I roll my eyes. Asada, not asiado. Dumbass.

He tosses his grey windbreaker over the back of a chair, and it swishes against the yellow vinyl seat cover.

As I watch him pull forks out of a drawer, I blink as if something is lodged in my eye. “Remember this morning, when I didn’t get out of bed ‘til ten because of my stomach hurting?” He was supposed to be here last night, watching movies and drinking with me instead of at the bar with Saruh and Jessie.

“Oh, yeah. Want a Hot Pocket instead?” Without glancing up, he pulls out the chair opposite me and lifts one of the square Styrofoam containers out, opens it and begins assembling his steak fajitas with quick, swooping motions.

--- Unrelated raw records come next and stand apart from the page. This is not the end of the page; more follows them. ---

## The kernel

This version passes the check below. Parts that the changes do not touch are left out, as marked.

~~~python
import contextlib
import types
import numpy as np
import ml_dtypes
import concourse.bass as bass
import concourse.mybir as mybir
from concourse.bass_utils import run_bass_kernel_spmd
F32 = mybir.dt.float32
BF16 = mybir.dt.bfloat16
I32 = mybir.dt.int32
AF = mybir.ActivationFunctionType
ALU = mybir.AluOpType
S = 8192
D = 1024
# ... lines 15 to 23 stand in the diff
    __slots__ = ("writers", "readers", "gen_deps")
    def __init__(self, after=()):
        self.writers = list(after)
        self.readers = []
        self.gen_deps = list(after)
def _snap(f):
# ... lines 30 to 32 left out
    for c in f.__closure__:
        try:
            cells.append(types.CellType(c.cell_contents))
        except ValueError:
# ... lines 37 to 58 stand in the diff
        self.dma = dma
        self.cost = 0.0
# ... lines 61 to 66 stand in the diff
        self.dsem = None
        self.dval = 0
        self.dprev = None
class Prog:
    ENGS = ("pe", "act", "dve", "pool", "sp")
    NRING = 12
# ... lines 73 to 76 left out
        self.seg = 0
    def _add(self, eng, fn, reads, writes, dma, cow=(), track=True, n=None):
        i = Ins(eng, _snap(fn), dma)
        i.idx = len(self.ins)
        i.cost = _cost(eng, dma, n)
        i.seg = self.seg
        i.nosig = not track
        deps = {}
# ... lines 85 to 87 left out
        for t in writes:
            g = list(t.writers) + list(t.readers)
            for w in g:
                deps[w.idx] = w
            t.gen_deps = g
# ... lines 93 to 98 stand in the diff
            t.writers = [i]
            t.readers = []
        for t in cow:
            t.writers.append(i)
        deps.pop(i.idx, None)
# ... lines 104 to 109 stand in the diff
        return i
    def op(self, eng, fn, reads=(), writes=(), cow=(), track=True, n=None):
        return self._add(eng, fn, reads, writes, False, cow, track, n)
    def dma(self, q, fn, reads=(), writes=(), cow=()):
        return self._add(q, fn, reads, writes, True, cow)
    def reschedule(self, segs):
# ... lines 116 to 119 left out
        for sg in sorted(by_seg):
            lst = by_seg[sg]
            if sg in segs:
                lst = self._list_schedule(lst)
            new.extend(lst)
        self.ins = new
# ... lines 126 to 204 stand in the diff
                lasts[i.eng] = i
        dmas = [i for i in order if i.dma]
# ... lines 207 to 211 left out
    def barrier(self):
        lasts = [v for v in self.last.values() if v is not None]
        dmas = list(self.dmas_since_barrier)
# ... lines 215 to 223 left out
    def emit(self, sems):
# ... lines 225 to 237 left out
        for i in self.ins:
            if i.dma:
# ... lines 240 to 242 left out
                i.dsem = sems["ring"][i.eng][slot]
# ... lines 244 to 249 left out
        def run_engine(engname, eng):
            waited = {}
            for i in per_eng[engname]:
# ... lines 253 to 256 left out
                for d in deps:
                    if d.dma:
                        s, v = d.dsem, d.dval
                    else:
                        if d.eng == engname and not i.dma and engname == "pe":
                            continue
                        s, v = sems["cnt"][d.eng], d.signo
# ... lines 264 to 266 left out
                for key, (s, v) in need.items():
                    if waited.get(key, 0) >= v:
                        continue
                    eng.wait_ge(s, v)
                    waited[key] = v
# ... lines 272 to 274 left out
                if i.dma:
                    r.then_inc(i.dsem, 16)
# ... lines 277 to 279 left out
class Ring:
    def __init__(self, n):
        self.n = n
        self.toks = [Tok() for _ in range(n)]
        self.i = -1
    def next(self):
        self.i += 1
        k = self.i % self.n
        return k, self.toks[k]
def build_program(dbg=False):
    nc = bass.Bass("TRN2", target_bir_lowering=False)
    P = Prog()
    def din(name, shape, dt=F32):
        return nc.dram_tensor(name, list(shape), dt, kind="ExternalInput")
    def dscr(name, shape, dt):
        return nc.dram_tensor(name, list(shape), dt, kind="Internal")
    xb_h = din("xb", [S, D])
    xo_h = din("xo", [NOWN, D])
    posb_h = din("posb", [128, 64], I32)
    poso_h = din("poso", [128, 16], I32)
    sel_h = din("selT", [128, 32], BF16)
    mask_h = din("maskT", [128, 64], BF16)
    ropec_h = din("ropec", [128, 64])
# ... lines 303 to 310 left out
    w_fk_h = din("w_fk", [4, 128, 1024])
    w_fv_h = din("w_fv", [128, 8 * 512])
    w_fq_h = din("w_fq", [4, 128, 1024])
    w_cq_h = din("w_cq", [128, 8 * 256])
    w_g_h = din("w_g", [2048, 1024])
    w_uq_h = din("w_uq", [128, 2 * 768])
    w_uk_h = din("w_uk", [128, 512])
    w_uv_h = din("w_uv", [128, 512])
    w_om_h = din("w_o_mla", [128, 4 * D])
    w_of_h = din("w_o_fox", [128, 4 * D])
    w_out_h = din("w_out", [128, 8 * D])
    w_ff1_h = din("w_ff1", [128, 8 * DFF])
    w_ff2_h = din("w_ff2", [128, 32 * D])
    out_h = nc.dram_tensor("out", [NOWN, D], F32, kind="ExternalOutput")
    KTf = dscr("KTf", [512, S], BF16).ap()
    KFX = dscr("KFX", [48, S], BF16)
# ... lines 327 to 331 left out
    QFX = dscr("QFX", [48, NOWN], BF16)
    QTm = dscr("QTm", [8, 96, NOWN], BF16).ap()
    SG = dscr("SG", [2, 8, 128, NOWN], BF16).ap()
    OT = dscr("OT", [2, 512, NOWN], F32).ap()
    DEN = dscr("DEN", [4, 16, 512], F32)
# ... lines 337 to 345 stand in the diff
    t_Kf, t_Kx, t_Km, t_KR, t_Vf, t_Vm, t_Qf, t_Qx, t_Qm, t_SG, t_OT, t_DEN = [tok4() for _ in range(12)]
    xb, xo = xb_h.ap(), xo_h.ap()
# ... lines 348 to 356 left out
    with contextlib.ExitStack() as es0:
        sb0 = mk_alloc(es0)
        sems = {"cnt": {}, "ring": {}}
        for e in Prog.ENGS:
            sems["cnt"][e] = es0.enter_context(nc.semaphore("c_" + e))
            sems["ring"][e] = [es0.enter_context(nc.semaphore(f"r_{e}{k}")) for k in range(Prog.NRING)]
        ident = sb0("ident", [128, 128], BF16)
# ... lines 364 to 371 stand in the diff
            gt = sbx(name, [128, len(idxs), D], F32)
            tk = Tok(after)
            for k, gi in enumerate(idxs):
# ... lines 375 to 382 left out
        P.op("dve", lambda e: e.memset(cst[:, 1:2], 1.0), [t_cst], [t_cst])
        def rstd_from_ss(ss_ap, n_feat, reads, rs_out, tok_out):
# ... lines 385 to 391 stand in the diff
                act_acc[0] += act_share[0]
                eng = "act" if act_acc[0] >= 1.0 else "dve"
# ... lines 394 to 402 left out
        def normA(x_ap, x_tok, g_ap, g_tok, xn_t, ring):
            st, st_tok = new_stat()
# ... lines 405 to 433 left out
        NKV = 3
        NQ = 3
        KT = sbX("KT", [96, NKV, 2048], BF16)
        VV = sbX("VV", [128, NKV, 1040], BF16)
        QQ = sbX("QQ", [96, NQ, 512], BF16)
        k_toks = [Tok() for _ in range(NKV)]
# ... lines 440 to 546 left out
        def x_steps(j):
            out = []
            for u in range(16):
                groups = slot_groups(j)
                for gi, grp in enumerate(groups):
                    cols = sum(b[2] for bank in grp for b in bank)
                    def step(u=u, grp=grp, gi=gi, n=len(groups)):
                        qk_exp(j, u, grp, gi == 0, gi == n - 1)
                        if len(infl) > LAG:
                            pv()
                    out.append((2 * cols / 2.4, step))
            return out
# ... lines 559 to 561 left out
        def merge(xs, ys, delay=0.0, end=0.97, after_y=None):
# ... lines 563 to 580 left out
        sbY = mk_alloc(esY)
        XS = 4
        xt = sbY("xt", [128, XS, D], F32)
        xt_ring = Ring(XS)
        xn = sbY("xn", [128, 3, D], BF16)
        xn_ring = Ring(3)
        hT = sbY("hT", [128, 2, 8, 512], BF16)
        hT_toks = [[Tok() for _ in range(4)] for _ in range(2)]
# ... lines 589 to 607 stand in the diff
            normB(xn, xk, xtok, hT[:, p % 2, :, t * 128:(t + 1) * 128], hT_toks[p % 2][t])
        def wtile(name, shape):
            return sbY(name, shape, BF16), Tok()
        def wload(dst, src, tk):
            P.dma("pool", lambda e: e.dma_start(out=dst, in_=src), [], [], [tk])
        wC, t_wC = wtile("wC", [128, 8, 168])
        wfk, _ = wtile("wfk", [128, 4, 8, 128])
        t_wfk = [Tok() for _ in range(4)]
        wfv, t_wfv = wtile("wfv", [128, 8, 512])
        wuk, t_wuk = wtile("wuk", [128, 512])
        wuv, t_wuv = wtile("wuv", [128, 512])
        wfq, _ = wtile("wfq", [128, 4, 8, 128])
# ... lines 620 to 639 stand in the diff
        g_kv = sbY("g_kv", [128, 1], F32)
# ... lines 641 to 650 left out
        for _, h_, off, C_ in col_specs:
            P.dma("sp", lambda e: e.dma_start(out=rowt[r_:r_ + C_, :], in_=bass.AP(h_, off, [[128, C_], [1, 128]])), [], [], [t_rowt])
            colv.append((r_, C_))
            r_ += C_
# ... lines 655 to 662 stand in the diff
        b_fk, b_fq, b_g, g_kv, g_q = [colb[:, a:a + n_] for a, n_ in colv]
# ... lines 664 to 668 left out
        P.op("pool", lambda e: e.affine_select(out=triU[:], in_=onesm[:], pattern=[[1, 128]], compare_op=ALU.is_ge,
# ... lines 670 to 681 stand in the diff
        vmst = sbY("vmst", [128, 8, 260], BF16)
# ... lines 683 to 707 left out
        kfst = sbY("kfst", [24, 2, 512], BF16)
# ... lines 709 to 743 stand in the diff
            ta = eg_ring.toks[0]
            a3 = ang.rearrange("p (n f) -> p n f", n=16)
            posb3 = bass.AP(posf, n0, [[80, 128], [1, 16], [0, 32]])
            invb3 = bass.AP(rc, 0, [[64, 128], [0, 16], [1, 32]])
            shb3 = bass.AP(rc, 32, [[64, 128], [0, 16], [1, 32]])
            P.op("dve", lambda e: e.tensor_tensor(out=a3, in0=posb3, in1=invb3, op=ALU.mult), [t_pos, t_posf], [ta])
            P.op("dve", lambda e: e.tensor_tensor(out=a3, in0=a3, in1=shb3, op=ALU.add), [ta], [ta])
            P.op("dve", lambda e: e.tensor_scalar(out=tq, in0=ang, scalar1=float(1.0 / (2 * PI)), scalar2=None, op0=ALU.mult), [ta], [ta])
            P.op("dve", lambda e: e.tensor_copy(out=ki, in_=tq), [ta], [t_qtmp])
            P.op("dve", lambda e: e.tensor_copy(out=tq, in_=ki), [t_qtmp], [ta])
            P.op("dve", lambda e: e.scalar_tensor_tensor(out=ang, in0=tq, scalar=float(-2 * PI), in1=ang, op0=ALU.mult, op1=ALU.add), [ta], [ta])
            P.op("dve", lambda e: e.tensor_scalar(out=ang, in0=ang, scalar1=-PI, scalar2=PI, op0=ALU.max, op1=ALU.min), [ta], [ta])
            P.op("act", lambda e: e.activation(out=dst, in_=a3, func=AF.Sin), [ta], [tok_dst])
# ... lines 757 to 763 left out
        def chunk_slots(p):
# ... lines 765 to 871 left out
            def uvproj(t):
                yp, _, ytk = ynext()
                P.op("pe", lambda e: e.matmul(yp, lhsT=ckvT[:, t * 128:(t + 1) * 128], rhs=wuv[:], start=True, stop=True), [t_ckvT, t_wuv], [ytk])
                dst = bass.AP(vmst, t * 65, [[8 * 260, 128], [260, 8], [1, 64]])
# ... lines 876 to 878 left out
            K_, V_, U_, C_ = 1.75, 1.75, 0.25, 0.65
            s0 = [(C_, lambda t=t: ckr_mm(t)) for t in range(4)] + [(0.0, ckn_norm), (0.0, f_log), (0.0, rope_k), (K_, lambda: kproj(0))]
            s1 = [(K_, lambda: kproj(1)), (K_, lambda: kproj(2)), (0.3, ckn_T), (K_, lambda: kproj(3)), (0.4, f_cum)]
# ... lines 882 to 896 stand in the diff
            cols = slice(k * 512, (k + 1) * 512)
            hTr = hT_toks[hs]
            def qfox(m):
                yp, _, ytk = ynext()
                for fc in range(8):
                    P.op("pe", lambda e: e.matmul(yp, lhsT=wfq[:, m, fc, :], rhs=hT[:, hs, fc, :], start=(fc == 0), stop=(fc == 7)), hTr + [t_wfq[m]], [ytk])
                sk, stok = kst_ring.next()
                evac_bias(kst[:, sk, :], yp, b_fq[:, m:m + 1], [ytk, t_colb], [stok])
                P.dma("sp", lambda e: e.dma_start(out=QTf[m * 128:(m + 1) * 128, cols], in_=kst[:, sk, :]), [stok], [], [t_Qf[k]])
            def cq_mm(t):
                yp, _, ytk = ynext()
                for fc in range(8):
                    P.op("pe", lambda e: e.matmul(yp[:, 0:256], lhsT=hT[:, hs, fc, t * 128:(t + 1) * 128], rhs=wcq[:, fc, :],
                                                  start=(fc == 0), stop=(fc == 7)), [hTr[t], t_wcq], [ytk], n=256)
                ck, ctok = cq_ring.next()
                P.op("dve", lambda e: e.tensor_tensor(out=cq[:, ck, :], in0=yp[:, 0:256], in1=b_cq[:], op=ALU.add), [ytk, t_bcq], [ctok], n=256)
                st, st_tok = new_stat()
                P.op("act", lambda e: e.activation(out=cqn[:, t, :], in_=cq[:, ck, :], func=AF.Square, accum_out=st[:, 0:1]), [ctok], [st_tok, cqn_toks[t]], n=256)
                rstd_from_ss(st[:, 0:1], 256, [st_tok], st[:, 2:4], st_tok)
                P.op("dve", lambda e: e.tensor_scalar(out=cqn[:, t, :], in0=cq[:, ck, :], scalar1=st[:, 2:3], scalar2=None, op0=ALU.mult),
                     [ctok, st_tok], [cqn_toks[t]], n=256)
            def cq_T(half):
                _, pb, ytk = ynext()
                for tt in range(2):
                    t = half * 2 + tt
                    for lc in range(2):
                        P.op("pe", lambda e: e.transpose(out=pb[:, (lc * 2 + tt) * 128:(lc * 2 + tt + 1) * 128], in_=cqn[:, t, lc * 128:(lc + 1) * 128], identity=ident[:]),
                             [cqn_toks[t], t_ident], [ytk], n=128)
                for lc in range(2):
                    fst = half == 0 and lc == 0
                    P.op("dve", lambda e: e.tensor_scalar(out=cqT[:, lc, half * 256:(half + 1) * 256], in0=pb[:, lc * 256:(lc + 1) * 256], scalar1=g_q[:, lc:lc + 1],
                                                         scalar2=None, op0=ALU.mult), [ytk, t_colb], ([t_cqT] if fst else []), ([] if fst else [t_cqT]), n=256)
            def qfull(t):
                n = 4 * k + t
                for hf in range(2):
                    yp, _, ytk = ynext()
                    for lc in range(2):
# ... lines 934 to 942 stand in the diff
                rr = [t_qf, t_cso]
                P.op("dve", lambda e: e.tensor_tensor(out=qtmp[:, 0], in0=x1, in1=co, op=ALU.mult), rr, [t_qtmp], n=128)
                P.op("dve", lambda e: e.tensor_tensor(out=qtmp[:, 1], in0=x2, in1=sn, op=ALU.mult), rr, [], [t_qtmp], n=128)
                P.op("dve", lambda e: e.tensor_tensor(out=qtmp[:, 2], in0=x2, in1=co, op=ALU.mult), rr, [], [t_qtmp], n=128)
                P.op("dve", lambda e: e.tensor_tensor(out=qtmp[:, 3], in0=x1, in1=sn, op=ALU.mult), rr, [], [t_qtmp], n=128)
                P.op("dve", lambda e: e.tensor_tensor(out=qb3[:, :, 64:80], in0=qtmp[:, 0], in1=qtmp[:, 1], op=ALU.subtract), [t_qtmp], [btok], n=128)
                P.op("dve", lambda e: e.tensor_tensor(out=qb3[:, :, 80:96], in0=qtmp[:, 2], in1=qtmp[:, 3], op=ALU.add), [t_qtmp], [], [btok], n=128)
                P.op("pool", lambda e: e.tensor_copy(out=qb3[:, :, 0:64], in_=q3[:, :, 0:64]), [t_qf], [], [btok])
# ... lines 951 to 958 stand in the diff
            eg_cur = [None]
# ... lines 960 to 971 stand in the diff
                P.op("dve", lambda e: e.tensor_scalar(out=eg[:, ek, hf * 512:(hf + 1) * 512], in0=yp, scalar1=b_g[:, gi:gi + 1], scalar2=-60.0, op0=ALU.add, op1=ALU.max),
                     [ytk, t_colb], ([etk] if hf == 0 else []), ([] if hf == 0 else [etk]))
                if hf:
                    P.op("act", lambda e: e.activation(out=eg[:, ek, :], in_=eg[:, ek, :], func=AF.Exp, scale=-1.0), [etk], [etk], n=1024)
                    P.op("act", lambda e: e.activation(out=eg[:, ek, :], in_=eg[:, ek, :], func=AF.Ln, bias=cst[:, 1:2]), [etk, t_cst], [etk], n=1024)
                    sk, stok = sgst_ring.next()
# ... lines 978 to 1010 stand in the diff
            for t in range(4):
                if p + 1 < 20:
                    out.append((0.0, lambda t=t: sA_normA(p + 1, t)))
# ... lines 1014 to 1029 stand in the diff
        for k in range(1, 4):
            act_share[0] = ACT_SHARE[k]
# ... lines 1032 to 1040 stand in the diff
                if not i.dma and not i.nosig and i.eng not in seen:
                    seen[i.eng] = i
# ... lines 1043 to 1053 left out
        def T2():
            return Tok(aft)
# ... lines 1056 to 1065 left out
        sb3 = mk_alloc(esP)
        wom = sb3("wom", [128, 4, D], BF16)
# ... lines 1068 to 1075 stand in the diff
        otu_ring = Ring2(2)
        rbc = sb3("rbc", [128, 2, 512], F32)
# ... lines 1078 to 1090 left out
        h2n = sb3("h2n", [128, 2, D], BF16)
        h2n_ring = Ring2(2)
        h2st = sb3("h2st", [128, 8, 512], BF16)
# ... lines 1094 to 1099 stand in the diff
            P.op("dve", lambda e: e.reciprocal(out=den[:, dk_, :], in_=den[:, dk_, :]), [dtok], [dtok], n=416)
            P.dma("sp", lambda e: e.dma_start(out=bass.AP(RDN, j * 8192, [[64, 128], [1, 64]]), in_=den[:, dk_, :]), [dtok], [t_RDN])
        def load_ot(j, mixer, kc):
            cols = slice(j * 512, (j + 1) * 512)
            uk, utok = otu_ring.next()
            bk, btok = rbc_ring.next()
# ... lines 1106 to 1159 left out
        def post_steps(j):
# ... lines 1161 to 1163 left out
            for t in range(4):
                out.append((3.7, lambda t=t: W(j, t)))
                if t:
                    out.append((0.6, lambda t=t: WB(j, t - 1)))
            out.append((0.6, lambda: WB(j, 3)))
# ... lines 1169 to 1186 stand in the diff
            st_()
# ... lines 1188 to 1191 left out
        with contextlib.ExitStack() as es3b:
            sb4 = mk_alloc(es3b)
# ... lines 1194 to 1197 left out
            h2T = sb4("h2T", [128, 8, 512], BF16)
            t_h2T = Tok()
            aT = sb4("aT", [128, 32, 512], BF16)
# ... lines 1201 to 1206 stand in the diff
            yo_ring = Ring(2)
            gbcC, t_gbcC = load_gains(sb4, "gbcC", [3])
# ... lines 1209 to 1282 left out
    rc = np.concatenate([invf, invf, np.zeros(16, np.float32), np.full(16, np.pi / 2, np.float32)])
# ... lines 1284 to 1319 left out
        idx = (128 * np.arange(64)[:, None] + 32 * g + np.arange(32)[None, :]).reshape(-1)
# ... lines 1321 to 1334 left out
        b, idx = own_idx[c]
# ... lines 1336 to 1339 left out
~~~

I look down into my mug. “Nah. Don’t worry about it.” The white chocolate cream slowly roils in my coffee, the color tan and smoky.

 My mouth has gone dry; my stomach is too tight to handle any caffeine. I hate his dopey fucking face.

Outside on the abrupt little balcony, two city pigeons bring tiny branches, flower stalks and scraps of hay—where do they find these things?—to build the pitiful twig nest I have already ripped down three times this week. Idiot birds.

David is cramming half a fajita into his mouth at once. Red-brown juice drips down his chin and onto his white Oxford shirt.

“Shit,” he mumbles through soggy tortilla and peppers. He swallows hard, his throat flexing wide and then relaxing slim again, and pushes the rest of the fajita into his mouth with one spidery hand. “I’m gonna go change,” he says as he wipes his mouth with a paper napkin – the metal legs of his chair squeal along the linoleum floor away from the table and he walks  down the hallway into the bedroom.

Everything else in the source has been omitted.